I attempted Apple’s personal instance:
import NaturalLanguage
let textual content = "The American Crimson Cross was established in Washington, D.C., by Clara Barton."
let tagger = NLTagger(tagSchemes: [.nameType])
tagger.string = textual content
let choices: NLTagger.Choices = [.omitPunctuation, .omitWhitespace, .joinNames]
let tags: [NLTag] = [.personalName, .placeName, .organizationName]

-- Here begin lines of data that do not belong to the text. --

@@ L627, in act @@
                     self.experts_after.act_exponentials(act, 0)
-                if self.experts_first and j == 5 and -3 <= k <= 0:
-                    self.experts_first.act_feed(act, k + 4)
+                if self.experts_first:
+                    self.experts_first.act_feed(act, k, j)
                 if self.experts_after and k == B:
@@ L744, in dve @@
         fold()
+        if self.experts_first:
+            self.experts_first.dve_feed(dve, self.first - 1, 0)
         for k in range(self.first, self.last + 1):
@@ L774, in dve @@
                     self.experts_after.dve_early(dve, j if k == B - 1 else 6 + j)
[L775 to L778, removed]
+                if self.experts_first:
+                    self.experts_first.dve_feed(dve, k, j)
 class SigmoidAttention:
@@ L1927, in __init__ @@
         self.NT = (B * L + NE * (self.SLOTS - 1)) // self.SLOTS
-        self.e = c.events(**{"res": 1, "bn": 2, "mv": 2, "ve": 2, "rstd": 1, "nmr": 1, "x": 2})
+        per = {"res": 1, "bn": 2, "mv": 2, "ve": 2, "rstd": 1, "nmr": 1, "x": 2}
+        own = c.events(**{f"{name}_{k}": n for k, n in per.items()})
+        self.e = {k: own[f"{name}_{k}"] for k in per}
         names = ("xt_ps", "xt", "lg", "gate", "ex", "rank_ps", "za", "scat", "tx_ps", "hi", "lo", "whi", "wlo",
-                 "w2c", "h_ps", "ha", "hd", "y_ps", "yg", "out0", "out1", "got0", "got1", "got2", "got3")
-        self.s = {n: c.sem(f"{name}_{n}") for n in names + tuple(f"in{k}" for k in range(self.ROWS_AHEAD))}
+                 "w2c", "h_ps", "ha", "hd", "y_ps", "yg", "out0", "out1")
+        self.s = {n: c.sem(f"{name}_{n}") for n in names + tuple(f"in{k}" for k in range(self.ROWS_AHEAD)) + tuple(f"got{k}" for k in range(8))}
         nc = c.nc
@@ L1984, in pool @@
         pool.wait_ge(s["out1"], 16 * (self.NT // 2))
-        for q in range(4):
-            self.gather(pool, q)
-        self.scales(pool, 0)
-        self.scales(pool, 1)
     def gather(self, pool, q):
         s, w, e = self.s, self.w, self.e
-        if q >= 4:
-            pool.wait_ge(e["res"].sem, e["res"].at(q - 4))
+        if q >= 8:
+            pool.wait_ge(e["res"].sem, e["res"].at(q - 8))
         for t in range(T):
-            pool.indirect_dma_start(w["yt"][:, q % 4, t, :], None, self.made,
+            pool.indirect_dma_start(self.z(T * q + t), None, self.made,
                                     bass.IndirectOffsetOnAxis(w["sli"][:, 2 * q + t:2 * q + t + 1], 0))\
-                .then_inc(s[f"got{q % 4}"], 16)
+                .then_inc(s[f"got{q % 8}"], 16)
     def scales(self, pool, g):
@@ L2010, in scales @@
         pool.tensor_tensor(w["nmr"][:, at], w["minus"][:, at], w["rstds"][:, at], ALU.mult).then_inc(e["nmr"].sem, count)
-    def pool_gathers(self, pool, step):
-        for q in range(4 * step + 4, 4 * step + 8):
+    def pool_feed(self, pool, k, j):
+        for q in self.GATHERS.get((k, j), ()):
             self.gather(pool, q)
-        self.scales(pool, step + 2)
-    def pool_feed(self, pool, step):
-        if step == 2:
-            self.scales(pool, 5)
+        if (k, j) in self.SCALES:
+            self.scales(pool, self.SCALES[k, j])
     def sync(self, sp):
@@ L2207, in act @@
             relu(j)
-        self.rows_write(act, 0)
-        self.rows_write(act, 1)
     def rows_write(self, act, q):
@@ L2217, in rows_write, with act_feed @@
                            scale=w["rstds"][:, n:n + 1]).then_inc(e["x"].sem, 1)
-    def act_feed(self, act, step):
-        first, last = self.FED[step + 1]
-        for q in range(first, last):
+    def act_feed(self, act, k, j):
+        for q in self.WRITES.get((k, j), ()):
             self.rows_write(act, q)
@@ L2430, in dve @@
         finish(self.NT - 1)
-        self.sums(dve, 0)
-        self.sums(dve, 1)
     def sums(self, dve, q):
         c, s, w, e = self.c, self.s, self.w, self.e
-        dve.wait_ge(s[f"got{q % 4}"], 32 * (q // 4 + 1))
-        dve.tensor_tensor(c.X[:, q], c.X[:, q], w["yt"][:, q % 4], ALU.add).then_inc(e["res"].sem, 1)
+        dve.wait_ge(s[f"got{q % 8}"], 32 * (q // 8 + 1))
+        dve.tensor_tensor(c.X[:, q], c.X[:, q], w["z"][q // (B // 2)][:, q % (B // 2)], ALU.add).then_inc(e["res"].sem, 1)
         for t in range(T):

tagger.enumerateTags(in: textual content.startIndex..<textual content.endIndex, unit: .phrase, scheme: .nameType, choices: choices) { tag, tokenRange in
// Get the almost definitely tag, and print it if it is a named entity.
if let tag = tag, tags.comprises(tag) {
print("(textual content[tokenRange]): (tag.rawValue)")
}
// Get a number of attainable tags with their related confidence scores.
let (hypotheses, _) = tagger.tagHypotheses(at: tokenRange.lowerBound, unit: .phrase, scheme: .nameType, maximumCount: 1)
print(hypotheses)
return true
}
However it returns all title tags as Different
. I additionally tried one other instance of tagging the sentence with lexical class, and it additionally tags each phrase as OtherWord
:
var textual content = "The American Crimson Cross was established in Washington, D.C., by Clara Barton."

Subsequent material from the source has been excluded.